*** INFORMATION SUPPLIED ***

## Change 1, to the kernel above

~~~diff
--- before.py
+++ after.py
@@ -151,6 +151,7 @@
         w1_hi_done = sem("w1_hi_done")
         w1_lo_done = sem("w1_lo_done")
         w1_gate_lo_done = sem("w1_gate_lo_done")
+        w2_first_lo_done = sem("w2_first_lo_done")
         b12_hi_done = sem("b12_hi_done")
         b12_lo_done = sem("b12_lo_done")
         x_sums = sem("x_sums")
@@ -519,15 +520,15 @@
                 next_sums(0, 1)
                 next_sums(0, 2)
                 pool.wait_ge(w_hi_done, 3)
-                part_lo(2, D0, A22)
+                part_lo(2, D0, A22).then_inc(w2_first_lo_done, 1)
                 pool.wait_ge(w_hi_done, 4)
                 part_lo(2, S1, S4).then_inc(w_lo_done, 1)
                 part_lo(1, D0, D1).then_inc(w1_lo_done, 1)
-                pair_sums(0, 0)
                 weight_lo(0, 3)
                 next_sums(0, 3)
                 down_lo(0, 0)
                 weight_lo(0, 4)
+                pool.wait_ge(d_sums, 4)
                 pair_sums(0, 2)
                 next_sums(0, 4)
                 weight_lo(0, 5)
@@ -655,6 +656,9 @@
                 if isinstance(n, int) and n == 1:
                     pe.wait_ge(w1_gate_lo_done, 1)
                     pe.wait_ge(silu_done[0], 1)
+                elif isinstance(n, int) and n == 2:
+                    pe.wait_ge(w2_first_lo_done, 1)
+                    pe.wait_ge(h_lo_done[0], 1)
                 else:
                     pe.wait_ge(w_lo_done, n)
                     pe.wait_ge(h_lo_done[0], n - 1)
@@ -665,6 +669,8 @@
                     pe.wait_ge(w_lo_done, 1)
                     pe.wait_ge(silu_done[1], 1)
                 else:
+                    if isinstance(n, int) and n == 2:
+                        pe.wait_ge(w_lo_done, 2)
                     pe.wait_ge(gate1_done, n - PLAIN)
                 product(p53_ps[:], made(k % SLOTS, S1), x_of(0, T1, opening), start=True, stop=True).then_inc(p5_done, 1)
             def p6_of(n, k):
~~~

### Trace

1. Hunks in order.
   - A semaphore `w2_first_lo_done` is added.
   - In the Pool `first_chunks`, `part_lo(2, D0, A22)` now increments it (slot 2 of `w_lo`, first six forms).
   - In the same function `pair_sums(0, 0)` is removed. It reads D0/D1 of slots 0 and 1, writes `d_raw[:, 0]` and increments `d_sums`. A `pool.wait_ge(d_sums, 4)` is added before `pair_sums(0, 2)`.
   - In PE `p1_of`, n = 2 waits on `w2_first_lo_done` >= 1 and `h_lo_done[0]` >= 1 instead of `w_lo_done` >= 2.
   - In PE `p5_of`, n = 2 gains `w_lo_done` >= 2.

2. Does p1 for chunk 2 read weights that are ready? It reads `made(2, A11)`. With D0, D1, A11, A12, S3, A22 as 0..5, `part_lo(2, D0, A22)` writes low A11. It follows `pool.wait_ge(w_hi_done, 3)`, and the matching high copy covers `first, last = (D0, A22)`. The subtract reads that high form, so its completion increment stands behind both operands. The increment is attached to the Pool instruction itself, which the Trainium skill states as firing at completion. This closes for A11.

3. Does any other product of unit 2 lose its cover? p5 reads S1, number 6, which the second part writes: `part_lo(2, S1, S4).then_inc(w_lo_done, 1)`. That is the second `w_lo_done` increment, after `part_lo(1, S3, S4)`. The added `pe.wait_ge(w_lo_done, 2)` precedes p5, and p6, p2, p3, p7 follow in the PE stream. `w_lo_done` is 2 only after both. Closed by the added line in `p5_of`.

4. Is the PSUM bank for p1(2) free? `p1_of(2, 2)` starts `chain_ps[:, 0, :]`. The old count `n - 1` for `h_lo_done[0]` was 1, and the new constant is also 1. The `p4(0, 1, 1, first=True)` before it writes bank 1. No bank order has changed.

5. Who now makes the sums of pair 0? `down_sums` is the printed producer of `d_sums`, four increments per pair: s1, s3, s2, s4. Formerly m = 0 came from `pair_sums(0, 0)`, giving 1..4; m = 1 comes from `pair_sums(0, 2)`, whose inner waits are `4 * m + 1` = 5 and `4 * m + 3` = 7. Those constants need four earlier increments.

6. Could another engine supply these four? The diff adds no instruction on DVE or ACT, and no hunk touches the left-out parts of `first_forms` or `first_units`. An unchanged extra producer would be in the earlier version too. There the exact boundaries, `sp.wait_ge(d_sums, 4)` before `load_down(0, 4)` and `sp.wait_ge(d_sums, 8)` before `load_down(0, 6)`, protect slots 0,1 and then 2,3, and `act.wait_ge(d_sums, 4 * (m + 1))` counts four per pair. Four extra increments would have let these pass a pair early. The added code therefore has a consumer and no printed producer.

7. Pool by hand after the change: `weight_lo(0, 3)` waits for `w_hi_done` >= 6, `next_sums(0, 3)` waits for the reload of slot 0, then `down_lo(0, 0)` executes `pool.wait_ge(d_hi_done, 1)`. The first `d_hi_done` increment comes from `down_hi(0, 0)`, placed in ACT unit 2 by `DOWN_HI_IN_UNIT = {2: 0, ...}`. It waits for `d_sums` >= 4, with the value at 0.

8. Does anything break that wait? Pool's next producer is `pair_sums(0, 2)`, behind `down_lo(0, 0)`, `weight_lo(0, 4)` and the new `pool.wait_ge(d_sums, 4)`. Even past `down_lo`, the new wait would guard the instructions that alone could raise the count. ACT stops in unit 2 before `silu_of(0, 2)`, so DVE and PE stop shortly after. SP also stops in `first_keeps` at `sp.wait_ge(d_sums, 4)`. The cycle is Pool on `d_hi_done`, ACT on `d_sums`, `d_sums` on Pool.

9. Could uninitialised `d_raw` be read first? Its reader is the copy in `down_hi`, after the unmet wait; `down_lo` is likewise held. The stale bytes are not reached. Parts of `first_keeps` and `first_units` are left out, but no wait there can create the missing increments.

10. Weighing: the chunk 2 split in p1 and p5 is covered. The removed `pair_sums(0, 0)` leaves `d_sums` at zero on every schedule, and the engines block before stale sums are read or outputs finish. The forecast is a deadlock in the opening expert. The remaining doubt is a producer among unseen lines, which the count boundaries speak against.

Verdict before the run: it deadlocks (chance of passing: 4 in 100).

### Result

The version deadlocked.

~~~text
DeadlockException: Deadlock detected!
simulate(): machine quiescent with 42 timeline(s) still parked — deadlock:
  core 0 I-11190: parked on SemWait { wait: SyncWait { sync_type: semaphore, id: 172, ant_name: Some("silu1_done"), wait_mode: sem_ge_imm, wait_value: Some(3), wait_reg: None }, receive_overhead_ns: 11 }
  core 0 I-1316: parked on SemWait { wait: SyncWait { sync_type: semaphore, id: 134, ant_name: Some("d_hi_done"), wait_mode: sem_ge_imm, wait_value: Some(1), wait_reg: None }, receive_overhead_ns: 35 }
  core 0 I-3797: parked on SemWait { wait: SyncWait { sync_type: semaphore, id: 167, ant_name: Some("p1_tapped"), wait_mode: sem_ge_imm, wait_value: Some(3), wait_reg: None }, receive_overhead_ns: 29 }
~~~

***
*** INFORMATION SUPPLIED ***

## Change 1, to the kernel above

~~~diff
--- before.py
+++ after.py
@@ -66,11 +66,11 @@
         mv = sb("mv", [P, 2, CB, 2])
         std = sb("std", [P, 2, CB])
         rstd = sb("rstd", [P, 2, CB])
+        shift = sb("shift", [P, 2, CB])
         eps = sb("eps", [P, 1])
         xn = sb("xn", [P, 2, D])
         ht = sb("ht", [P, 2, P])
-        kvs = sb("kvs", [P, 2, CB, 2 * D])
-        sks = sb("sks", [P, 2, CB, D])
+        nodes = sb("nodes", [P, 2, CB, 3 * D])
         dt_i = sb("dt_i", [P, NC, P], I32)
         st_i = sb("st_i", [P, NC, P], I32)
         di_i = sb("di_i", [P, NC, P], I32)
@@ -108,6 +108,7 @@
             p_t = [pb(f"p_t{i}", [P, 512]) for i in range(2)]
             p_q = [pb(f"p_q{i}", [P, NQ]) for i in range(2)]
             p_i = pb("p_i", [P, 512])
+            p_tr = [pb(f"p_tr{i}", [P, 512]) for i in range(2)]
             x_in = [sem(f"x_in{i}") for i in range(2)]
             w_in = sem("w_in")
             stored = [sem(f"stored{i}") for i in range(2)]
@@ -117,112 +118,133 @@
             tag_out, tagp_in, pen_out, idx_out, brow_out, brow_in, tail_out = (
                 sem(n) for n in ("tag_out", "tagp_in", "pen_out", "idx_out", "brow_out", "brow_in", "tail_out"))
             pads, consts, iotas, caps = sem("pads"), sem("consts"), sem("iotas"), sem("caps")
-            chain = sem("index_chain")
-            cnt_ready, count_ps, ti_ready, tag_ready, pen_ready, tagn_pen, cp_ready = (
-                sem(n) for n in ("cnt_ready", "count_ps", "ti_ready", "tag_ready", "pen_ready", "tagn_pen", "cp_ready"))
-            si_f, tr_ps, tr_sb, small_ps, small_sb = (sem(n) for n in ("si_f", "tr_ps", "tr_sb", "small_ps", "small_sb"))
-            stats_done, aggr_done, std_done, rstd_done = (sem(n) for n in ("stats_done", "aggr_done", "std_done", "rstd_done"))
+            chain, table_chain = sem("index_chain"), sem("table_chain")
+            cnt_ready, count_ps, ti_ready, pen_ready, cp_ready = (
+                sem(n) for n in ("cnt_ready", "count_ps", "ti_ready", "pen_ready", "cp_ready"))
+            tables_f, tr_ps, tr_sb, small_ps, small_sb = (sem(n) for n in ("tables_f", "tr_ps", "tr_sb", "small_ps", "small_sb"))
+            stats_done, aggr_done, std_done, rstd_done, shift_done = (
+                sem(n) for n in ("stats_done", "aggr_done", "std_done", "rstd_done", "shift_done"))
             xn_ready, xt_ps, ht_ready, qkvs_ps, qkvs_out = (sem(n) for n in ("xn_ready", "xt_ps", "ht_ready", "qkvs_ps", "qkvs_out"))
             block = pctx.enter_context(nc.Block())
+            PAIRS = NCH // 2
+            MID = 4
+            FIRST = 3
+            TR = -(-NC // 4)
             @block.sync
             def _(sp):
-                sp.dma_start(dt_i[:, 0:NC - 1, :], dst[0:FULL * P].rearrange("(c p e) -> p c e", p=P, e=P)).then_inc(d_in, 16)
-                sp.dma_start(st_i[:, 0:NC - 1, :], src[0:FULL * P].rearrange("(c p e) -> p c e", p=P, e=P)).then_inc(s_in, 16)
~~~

***

● TASK INSTRUCTIONS: Lines from the records above that hold "both" are the ones to list.

● SOLUTION:
2. Does p1 for chunk 2 read weights that are ready? It reads `made(2, A11)`. With D0, D1, A11, A12, S3, A22 as 0..5, `part_lo(2, D0, A22)` writes low A11. It follows `pool.wait_ge(w_hi_done, 3)`, and the matching high copy covers `first, last = (D0, A22)`. The subtract reads that high form, so its completion increment stands behind both operands. The increment is attached to the Pool instruction itself, which the Trainium skill states as firing at completion. This closes for A11.
3. Does any other product of unit 2 lose its cover? p5 reads S1, number 6, which the second part writes: `part_lo(2, S1, S4).then_inc(w_lo_done, 1)`. That is the second `w_lo_done` increment, after `part_lo(1, S3, S4)`. The added `pe.wait_ge(w_lo_done, 2)` precedes p5, and p6, p2, p3, p7 follow in the PE stream. `w_lo_done` is 2 only after both. Closed by the added line in `p5_of`.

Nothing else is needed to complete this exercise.